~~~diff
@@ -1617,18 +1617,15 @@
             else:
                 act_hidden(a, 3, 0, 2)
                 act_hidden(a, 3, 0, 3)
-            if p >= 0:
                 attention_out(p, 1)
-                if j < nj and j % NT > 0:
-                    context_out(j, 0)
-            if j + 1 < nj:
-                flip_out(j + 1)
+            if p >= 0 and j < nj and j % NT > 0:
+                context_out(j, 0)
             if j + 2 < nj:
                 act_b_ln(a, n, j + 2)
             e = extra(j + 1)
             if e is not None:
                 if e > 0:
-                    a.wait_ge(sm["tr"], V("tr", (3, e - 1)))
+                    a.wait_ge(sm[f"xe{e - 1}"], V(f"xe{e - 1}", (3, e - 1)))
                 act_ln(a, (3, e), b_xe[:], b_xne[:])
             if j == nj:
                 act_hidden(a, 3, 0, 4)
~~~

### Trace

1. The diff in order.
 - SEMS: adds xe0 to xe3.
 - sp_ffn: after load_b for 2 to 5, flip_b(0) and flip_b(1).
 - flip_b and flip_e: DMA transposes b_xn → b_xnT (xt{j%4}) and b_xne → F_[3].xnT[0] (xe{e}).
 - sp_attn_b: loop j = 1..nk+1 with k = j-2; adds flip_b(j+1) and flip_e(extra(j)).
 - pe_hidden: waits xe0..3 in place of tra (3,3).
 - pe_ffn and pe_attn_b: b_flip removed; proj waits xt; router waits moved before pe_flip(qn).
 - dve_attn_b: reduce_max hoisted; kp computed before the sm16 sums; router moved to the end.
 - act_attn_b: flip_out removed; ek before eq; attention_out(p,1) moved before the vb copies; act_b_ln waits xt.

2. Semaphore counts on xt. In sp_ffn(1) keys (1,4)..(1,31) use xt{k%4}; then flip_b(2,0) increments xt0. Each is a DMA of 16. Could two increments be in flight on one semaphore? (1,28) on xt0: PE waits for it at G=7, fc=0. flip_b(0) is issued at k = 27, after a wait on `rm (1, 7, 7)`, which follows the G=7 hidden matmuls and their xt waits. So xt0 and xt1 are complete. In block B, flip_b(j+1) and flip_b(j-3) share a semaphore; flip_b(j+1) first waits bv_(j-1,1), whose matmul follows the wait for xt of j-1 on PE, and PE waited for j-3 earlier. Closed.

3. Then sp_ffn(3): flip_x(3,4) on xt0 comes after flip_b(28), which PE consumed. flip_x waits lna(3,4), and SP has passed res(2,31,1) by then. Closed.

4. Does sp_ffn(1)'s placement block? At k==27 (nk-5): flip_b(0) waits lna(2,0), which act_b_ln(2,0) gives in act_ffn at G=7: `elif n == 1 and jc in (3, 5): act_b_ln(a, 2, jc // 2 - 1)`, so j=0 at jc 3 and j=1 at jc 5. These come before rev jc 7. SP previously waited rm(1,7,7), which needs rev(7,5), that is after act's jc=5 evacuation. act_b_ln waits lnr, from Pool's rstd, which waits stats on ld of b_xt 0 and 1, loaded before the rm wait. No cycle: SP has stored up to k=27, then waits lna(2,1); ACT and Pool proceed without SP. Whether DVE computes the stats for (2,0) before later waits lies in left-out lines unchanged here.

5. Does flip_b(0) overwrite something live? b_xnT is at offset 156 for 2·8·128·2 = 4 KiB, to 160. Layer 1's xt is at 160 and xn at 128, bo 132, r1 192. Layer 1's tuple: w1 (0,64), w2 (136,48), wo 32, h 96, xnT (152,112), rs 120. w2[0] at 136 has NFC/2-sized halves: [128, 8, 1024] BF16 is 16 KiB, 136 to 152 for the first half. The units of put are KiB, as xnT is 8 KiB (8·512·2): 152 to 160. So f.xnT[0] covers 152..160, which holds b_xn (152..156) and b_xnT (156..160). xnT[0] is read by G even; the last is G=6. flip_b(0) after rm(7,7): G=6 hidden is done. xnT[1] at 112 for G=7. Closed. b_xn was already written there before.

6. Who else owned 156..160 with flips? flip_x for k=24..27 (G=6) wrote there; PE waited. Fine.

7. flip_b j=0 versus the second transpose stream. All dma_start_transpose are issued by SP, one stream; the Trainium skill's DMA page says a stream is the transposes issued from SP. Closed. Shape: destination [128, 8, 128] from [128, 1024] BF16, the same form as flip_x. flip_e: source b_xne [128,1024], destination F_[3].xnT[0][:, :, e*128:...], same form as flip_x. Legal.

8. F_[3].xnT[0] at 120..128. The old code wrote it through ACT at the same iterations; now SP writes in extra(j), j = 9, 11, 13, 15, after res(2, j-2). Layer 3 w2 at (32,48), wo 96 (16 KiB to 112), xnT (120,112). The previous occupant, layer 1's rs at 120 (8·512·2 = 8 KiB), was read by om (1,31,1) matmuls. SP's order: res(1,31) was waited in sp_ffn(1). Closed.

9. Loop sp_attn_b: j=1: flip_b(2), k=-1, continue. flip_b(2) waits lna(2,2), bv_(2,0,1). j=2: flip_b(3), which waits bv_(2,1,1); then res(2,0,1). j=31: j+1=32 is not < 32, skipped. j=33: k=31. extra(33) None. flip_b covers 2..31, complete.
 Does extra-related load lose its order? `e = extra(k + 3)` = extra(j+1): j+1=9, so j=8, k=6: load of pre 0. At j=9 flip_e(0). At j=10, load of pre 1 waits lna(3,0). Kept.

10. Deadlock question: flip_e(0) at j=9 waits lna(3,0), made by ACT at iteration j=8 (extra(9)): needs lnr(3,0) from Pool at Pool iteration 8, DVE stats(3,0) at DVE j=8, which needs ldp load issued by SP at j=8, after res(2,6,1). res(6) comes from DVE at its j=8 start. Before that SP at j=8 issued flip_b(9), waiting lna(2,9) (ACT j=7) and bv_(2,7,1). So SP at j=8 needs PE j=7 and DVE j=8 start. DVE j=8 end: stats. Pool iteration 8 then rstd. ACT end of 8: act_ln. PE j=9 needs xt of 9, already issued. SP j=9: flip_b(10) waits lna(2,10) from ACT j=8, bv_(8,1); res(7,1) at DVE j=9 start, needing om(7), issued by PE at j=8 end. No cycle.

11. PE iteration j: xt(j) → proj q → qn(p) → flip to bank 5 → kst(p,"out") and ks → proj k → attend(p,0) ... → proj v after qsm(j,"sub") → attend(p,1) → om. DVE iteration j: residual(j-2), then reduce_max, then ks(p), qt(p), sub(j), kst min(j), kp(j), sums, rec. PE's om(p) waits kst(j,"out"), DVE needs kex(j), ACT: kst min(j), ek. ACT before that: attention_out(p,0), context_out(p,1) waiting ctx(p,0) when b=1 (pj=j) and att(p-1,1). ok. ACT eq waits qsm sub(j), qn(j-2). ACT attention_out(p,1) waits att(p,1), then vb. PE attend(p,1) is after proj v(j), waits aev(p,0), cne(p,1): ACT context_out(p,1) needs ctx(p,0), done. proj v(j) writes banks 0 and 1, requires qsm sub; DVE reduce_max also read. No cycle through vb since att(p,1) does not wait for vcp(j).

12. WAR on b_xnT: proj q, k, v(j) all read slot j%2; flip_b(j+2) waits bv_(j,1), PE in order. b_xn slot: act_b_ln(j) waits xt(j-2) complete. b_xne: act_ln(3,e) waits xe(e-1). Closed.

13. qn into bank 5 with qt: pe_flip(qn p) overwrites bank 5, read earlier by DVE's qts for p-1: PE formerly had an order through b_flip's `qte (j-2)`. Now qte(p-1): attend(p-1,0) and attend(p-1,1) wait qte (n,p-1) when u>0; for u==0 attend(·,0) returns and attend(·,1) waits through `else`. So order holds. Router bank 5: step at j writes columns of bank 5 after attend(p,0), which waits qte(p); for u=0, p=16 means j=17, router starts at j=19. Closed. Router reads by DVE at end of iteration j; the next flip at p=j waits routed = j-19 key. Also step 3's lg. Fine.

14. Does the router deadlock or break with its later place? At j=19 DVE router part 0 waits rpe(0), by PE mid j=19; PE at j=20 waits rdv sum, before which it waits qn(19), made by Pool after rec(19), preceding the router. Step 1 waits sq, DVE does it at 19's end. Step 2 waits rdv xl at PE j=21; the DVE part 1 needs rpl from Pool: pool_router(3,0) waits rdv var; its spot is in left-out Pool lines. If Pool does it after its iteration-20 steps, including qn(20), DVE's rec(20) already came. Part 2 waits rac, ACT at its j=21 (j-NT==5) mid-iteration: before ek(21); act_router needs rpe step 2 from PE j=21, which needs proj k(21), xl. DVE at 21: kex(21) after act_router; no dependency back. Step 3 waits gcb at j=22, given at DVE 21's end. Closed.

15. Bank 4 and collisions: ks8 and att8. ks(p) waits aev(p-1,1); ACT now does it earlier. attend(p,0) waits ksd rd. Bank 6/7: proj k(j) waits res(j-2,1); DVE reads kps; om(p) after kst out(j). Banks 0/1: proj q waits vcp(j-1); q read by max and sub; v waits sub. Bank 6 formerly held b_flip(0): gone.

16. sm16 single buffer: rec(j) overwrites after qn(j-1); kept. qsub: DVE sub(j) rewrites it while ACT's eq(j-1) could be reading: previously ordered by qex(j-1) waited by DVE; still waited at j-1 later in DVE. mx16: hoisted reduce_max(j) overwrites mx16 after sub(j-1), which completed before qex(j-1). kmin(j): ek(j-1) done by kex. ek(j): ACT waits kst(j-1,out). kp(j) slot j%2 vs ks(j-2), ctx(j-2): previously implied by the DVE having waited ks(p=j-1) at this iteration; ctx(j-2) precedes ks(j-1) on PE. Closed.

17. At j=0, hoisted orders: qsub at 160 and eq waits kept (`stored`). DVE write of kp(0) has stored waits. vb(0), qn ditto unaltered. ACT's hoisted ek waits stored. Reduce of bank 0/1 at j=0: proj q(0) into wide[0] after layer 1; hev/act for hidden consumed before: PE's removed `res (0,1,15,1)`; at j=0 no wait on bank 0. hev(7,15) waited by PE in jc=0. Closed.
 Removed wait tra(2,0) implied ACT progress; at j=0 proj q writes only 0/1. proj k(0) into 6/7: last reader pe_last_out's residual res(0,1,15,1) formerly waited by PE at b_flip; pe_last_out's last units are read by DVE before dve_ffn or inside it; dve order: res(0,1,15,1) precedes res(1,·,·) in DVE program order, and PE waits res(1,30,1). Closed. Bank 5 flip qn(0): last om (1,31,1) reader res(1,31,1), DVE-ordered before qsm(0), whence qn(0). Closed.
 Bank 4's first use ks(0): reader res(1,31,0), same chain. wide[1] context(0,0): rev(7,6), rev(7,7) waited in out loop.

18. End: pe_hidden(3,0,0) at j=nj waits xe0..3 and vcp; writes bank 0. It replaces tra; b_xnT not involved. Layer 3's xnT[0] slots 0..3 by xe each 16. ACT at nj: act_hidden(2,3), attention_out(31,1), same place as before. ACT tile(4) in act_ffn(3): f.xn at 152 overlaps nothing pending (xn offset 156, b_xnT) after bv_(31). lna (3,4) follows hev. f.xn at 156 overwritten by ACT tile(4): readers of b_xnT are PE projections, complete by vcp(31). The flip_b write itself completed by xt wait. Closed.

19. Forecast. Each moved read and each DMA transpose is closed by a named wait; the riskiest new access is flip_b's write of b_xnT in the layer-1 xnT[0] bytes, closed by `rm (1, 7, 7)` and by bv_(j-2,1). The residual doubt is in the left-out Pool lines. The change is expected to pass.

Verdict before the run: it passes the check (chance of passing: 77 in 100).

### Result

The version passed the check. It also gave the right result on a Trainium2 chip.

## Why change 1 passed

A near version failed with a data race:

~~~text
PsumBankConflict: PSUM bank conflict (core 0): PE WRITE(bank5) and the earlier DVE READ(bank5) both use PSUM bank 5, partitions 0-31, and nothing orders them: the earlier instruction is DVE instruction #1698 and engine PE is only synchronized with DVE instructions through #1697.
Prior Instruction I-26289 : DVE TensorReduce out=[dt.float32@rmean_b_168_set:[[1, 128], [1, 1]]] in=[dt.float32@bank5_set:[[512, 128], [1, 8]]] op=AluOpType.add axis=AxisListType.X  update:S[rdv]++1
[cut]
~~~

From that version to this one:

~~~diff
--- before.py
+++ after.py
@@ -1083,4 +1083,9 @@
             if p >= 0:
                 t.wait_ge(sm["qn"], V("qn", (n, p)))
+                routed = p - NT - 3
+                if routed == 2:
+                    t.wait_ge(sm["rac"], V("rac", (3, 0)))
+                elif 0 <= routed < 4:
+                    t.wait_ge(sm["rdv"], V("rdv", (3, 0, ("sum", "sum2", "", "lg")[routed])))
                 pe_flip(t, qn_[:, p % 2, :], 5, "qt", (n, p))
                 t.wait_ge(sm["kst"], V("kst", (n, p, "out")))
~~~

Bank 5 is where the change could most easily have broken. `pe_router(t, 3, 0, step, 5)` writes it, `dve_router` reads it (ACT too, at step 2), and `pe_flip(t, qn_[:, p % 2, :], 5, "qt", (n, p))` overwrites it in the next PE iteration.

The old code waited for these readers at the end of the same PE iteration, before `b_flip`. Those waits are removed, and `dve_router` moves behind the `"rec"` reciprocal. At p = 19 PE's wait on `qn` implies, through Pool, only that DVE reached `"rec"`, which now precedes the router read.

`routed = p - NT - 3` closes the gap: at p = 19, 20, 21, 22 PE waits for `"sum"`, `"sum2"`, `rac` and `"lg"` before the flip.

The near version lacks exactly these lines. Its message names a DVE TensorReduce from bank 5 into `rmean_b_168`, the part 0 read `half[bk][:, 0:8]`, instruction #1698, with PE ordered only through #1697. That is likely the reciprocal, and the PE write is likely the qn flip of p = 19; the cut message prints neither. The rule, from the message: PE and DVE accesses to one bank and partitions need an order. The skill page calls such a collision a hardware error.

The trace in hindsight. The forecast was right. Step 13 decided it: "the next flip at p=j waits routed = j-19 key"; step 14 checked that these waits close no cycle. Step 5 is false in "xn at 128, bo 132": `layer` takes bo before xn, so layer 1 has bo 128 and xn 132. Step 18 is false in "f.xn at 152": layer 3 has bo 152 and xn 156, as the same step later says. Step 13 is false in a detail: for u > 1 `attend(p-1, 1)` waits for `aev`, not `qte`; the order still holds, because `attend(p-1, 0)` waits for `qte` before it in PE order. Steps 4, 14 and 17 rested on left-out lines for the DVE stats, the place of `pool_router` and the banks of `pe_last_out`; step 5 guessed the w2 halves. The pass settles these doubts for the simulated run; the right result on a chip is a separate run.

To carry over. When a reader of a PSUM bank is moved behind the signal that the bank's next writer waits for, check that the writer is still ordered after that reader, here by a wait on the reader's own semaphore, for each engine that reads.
══════════════════════════════
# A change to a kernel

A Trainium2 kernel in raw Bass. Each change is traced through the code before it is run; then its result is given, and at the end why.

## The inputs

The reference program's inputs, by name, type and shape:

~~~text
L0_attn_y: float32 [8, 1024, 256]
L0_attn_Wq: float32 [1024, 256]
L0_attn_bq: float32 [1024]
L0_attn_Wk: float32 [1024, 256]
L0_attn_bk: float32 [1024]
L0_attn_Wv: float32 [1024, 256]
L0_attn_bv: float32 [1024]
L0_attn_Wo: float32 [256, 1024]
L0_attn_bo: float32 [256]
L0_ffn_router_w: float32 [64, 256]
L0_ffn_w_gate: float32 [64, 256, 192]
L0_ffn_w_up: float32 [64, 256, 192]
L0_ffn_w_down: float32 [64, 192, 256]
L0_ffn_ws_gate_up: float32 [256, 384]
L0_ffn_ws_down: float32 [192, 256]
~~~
══════════════════════════════
EXERCISE GOAL =
Among the records above, repeat exactly the line with "8. F_[3].xnT[0] at", the line with "Does extra-related load", and every line in between, and only those.

RESULT BELOW =
8. F_[3].xnT[0] at 120..128. The old code wrote it through ACT at the same iterations; now SP writes in extra(j), j = 9, 11, 13, 15, after res(2, j-2). Layer 3 w2 at (32,48), wo 96 (16 KiB to 112), xnT (120,112). The previous occupant, layer 1's rs at 120 (8·512·2 = 8 KiB), was read by om (1,31,1) matmuls. SP's order: res(1,31) was waited in sp_ffn(1). Closed.

9. Loop sp_attn_b: j=1: flip_b(2), k=-1, continue. flip_b(2) waits lna(2,2), bv_(2,0,1). j=2: flip_b(3), which waits bv_(2,1,1); then res(2,0,1). j=31: j+1=32 is not < 32, skipped. j=33: k=31. extra(33) None. flip_b covers 2..31, complete.
 Does extra-related load lose its order? `e = extra(k + 3)` = extra(j+1): j+1=9, so j=8, k=6: load of pre 0. At j=9 flip_e(0). At j=10, load of pre 1 waits lna(3,0). Kept.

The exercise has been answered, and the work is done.